_How to complete this task:_
Below this sentence is a listing; return exactly its lines from the one with "The version failed with a semaphore race." to the one with "SemaphoreRace: Pool (I-568)", both kept, and nothing more.

————

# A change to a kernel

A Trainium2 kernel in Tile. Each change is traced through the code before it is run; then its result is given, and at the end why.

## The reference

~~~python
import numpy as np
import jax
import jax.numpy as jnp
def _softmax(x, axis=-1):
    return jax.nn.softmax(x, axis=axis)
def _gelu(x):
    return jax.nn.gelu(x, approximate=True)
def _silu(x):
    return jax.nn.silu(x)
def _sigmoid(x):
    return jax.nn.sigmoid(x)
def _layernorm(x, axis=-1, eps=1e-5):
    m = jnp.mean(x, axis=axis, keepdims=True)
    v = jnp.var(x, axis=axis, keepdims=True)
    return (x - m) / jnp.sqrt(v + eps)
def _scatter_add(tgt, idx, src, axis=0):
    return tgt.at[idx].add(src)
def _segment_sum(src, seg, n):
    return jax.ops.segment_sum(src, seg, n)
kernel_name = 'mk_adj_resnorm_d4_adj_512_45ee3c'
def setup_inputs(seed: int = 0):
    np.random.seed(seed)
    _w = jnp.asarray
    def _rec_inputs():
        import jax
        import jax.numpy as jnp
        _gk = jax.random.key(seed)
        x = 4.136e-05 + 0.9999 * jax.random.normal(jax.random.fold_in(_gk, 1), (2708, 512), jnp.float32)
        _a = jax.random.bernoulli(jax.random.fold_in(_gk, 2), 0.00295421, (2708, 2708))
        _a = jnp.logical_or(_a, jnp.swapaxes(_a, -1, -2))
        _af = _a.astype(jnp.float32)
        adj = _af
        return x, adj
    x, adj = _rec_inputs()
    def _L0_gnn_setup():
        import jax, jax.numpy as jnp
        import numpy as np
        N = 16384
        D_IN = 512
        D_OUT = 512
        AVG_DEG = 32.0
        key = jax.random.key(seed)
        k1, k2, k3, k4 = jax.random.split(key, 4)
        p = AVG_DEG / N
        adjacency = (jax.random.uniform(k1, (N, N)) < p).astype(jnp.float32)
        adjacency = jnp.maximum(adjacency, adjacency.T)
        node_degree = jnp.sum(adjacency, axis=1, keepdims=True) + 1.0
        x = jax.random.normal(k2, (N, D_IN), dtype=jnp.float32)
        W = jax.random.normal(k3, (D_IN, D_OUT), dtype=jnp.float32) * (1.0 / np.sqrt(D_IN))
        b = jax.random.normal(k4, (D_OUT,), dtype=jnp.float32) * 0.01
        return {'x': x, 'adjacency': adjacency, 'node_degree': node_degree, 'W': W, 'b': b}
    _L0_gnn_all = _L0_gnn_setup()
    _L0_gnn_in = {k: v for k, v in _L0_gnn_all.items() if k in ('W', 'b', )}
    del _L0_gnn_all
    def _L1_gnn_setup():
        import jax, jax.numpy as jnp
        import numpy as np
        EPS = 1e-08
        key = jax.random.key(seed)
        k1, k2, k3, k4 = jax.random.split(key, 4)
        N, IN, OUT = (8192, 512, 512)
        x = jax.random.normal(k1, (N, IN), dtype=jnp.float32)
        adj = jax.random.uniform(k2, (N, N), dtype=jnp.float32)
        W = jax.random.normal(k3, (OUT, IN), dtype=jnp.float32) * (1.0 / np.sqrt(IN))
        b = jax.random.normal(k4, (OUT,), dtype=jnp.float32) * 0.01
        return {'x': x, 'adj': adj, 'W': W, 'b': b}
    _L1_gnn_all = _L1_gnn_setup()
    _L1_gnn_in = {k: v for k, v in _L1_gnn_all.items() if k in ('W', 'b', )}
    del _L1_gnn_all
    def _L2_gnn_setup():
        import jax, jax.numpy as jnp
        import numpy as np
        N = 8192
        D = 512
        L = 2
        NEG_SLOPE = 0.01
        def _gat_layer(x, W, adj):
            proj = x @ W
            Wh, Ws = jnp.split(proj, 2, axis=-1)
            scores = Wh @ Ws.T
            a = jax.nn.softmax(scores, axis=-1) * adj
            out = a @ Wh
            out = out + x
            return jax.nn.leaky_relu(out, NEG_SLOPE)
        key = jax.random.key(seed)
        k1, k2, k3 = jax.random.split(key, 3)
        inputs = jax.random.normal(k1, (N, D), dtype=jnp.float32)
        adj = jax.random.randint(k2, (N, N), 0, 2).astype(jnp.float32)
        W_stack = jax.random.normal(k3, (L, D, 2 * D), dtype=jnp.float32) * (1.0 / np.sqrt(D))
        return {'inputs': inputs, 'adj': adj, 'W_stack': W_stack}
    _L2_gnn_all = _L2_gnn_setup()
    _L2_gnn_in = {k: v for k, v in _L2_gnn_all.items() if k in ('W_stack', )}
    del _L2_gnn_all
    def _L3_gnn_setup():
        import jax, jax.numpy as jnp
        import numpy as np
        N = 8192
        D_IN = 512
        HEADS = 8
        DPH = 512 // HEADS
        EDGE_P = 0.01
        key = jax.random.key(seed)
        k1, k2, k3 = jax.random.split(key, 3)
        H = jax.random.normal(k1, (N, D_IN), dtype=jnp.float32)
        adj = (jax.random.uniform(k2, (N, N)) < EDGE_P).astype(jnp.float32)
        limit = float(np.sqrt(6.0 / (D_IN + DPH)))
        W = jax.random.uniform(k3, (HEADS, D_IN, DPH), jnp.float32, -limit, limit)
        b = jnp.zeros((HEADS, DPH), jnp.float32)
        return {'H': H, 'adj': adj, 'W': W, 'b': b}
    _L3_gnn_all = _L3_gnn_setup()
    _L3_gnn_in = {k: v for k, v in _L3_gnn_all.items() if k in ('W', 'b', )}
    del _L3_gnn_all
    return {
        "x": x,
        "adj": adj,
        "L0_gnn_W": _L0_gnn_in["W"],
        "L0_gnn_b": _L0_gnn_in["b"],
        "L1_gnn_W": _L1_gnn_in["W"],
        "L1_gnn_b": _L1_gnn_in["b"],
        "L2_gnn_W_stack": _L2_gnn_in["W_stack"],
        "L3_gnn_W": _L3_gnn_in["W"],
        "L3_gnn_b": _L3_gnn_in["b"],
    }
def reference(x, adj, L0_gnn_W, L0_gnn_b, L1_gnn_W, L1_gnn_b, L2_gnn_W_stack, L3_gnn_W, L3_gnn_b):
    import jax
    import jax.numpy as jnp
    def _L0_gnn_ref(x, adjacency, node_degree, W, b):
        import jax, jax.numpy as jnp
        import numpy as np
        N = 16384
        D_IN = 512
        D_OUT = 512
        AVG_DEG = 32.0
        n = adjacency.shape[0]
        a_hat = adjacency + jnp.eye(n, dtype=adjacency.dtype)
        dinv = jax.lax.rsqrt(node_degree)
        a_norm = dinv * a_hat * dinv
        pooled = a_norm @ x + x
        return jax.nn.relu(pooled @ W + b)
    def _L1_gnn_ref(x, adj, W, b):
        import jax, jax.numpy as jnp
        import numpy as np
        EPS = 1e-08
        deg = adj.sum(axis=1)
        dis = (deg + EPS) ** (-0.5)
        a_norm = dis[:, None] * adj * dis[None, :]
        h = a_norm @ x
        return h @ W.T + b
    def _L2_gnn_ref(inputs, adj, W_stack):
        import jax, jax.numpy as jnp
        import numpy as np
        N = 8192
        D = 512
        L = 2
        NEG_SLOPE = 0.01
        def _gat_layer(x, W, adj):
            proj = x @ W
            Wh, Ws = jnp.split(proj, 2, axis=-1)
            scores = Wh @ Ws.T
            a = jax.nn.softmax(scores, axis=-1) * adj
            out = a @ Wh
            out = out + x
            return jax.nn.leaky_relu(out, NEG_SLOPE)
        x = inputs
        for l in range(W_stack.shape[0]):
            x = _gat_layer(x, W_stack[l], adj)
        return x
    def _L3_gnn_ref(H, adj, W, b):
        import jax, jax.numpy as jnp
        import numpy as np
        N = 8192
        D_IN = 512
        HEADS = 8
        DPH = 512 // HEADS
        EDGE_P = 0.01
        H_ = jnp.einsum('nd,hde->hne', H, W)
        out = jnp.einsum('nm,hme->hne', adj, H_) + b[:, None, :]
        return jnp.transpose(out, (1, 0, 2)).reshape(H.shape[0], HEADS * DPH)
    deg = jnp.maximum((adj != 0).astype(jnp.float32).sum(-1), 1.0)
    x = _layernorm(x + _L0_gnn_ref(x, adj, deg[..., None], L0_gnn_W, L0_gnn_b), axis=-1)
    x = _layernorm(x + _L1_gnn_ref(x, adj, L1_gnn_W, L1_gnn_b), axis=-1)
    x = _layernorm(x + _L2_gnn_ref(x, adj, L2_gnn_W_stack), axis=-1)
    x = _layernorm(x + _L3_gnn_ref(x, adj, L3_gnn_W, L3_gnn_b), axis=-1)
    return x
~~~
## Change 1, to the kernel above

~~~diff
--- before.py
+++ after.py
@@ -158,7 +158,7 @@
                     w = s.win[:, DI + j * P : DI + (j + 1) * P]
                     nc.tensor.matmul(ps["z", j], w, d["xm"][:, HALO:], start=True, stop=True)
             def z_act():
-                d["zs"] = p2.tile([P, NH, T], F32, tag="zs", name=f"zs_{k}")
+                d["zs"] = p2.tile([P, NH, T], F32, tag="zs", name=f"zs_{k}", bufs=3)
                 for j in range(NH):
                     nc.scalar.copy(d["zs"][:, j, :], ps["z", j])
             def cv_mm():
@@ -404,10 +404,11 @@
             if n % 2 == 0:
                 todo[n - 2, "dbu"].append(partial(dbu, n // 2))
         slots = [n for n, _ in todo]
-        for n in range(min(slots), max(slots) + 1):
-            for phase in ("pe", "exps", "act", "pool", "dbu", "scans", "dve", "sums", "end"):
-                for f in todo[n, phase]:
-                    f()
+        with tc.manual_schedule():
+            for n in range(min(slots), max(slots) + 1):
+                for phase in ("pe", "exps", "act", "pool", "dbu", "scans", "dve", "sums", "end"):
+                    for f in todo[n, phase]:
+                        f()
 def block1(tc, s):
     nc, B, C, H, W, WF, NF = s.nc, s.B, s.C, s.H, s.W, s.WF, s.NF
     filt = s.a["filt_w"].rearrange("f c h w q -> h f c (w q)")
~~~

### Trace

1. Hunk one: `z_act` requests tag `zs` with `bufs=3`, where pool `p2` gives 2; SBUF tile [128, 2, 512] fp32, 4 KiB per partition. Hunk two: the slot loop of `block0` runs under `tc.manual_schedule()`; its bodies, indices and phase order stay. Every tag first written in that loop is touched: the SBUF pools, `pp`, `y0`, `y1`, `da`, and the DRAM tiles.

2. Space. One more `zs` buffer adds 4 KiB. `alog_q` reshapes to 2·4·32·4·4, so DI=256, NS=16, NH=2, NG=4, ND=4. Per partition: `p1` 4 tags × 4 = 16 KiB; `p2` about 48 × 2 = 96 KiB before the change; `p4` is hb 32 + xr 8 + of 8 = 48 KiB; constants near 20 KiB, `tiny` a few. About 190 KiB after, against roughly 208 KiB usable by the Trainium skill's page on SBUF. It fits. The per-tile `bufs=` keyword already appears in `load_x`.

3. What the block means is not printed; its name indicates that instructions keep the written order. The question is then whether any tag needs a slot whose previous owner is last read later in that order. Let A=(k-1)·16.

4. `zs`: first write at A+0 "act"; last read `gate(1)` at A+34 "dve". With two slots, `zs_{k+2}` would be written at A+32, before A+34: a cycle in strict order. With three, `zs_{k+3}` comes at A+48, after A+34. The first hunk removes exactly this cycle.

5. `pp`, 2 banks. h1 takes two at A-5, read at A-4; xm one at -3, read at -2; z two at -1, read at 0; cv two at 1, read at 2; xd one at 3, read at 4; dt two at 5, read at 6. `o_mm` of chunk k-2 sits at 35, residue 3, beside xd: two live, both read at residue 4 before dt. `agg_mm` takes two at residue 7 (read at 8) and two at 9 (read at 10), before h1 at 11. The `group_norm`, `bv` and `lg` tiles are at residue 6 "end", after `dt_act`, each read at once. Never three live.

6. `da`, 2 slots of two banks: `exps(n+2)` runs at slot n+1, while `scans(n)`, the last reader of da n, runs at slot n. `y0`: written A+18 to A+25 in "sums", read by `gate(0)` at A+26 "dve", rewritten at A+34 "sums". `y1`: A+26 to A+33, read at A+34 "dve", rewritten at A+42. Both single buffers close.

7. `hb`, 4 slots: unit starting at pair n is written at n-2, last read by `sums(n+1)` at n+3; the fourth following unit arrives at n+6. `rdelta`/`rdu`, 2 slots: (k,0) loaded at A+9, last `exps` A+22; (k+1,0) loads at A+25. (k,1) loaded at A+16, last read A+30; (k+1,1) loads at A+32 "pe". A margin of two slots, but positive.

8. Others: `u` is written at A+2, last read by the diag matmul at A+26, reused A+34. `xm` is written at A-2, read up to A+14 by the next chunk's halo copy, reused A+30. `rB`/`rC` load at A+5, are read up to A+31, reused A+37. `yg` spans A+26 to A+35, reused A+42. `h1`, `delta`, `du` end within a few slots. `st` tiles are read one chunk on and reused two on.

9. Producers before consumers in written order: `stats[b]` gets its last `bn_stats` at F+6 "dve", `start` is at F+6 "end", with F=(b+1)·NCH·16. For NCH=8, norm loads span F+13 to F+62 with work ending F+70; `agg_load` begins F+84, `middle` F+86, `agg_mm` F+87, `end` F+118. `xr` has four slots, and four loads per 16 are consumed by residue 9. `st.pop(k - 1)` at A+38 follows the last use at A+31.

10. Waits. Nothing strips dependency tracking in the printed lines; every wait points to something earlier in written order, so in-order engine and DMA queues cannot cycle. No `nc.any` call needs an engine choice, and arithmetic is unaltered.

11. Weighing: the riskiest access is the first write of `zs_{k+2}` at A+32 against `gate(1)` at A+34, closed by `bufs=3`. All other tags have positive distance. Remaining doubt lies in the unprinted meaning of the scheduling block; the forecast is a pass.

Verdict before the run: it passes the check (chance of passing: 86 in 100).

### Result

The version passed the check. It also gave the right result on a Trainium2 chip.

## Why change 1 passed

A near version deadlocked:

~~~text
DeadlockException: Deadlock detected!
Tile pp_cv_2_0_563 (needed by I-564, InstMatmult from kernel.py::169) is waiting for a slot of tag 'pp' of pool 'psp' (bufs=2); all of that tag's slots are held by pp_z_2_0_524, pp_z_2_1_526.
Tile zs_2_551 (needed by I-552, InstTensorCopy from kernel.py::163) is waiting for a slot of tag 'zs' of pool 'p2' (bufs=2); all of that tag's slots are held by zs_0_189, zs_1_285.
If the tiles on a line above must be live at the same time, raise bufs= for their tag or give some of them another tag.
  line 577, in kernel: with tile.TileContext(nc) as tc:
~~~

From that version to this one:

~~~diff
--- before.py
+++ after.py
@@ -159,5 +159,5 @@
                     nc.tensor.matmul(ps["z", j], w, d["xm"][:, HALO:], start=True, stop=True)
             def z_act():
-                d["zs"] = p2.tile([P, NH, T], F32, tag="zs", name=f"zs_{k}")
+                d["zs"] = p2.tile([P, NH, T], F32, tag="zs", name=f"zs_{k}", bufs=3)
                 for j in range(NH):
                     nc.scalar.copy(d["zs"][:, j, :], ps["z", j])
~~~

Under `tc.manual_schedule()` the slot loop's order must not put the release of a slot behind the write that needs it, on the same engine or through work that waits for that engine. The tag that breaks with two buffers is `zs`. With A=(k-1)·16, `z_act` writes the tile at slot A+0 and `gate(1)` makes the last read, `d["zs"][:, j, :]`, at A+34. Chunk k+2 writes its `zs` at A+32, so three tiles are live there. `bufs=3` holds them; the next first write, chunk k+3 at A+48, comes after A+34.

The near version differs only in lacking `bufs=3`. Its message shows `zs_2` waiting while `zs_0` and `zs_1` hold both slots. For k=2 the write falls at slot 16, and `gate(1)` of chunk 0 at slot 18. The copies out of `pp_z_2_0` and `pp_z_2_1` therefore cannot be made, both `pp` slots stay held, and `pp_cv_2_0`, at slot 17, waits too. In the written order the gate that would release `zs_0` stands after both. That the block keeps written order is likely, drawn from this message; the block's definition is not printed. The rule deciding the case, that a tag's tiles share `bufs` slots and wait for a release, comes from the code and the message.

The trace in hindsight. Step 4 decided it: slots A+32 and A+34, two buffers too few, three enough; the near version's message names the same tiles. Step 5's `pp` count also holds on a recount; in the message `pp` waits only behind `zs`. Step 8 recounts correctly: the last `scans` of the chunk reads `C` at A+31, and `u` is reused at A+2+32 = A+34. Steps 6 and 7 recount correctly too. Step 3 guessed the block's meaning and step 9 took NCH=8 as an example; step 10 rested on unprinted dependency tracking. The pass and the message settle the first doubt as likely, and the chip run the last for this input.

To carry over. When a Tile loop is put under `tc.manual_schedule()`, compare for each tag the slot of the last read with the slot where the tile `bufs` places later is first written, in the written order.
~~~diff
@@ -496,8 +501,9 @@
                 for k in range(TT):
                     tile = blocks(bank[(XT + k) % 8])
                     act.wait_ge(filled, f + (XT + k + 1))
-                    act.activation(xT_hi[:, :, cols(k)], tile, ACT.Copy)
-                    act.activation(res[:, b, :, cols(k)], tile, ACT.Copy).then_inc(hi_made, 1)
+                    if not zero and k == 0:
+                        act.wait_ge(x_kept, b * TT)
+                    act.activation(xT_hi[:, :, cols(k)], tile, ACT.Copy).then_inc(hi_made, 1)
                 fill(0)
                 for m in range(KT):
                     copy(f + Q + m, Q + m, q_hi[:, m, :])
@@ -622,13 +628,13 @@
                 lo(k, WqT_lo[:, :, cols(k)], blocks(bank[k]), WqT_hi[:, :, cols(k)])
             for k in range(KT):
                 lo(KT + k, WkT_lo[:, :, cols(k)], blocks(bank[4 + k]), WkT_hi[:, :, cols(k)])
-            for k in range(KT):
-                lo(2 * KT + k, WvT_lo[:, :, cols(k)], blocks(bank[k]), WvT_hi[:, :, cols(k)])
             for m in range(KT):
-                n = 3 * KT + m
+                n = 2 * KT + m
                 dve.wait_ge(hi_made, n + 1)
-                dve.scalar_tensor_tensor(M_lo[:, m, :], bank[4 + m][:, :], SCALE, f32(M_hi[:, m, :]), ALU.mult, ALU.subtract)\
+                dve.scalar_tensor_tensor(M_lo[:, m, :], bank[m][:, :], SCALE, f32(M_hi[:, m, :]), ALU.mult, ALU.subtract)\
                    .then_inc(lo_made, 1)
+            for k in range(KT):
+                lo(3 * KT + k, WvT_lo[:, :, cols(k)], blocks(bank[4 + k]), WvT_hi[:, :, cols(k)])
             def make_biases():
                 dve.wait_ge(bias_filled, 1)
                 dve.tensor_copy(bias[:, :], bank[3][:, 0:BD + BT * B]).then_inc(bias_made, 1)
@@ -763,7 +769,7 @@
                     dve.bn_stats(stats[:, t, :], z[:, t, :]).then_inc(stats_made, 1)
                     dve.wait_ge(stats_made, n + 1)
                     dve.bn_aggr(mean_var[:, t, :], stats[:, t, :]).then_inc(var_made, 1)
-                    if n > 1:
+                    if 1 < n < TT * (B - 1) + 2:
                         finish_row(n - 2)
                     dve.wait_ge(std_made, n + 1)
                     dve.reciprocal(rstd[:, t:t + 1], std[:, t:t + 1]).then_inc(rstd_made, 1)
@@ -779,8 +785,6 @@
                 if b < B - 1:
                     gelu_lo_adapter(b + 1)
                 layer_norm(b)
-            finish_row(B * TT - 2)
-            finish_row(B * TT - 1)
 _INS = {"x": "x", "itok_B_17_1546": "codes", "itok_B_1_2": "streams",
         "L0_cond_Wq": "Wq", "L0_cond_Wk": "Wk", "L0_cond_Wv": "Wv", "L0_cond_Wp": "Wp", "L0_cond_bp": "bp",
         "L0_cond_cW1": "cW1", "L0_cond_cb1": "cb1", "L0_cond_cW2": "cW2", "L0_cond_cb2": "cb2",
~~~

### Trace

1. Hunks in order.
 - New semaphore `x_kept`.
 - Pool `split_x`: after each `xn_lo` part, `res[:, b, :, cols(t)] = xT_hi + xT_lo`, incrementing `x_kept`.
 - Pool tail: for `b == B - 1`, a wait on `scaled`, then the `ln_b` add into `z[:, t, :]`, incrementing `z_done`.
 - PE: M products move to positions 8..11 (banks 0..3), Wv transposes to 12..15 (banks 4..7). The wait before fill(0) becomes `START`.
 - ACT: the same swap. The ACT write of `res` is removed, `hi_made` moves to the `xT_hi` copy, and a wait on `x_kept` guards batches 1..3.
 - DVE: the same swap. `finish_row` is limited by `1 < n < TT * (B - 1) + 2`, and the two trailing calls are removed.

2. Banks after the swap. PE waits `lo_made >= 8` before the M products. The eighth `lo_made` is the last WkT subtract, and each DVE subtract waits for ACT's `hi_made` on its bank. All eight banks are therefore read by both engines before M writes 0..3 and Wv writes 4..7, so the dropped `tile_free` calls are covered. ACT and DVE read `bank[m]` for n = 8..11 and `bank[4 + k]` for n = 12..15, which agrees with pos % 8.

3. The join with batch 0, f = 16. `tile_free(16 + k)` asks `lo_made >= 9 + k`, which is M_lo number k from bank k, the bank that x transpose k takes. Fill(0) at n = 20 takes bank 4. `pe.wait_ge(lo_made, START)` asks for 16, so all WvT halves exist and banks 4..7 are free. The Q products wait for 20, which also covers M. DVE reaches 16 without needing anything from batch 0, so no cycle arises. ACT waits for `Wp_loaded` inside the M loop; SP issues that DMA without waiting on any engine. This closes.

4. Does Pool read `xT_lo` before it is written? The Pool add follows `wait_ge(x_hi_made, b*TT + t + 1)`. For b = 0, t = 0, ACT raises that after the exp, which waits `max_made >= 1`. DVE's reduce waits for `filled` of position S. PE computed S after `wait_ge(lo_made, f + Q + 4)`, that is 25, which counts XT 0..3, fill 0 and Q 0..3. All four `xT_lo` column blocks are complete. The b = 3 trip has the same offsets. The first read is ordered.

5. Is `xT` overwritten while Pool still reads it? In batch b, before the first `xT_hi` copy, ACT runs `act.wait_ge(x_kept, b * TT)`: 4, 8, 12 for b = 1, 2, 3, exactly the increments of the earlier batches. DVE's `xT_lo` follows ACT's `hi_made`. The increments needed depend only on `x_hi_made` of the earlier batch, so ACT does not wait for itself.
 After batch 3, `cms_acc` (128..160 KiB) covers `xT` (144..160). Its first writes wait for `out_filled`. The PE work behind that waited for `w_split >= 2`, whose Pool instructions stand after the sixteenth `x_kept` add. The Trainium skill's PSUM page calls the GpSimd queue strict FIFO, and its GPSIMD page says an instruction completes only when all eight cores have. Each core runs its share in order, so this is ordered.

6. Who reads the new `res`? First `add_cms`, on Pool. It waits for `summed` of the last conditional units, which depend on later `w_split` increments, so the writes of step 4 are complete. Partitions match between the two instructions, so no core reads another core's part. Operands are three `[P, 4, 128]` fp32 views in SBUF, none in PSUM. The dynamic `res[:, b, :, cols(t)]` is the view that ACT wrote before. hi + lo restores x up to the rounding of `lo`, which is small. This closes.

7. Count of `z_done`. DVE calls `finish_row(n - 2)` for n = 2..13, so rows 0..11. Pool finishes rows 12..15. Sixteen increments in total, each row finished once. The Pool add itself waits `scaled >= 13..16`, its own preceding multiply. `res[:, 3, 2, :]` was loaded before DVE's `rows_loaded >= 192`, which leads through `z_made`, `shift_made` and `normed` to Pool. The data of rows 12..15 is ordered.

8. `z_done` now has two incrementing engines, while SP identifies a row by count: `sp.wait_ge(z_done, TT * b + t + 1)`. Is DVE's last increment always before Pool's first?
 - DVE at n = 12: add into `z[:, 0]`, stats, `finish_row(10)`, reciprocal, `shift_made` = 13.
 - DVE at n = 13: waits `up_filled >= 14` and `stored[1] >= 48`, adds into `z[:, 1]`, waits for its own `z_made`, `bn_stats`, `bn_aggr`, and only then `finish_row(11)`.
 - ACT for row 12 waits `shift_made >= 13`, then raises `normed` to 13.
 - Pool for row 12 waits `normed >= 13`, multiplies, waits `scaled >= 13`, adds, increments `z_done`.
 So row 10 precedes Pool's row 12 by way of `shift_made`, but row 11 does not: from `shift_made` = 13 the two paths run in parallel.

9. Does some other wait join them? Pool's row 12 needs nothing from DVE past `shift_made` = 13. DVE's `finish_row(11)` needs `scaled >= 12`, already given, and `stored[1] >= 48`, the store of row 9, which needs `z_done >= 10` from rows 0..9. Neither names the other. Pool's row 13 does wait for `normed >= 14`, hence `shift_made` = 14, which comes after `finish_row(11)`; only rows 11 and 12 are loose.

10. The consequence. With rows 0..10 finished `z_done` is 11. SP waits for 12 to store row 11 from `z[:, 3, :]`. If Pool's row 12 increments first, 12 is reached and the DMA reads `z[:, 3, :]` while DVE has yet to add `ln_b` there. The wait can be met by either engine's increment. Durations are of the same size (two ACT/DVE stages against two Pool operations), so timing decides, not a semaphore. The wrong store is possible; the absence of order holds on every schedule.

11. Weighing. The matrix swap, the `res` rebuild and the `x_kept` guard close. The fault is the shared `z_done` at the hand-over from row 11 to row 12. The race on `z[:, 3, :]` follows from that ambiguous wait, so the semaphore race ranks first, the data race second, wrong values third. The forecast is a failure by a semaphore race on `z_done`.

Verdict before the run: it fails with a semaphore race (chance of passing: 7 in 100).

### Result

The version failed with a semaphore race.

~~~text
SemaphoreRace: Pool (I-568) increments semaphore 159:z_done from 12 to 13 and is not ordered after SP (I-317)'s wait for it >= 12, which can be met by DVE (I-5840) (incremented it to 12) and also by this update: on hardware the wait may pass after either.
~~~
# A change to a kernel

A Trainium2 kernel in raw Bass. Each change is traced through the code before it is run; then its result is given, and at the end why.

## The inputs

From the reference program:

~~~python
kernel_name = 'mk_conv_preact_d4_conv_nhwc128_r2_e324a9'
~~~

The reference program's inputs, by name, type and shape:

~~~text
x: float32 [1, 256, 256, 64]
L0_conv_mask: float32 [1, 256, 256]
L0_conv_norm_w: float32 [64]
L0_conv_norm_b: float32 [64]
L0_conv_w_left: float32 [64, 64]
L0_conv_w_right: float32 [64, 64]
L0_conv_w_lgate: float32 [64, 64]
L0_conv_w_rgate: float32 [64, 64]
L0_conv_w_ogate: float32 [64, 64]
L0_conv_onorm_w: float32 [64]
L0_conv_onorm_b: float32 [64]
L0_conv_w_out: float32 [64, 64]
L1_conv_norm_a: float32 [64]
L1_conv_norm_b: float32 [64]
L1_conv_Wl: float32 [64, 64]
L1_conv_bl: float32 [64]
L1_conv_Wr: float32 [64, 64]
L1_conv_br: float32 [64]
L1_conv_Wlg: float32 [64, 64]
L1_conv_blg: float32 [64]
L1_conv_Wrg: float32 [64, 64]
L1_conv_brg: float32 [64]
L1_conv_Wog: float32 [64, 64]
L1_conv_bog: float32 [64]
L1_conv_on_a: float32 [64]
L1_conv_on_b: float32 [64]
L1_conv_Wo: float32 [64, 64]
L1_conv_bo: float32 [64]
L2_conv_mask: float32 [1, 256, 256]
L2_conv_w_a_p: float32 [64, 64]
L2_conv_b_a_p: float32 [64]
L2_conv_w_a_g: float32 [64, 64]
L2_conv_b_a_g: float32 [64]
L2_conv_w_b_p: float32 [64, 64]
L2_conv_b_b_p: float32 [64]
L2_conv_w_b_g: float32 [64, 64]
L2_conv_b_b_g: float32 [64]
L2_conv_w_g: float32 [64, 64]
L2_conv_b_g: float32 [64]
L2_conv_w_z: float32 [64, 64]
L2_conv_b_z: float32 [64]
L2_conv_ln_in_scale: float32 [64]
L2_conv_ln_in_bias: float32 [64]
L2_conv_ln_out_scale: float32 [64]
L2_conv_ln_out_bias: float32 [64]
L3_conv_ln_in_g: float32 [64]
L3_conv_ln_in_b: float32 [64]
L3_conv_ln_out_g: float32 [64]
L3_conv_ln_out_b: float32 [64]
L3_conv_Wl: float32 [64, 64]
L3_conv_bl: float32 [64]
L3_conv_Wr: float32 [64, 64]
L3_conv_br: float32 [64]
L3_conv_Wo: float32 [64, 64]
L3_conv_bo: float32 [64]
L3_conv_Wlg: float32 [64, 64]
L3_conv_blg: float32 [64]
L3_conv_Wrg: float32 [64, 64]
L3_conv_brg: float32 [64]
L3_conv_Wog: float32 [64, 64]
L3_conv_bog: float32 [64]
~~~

————

_Exercise result:_
The version failed with a semaphore race.

~~~text
SemaphoreRace: Pool (I-568) increments semaphore 159:z_done from 12 to 13 and is not ordered after SP (I-317)'s wait for it >= 12, which can be met by DVE (I-5840) (incremented it to 12) and also by this update: on hardware the wait may pass after either.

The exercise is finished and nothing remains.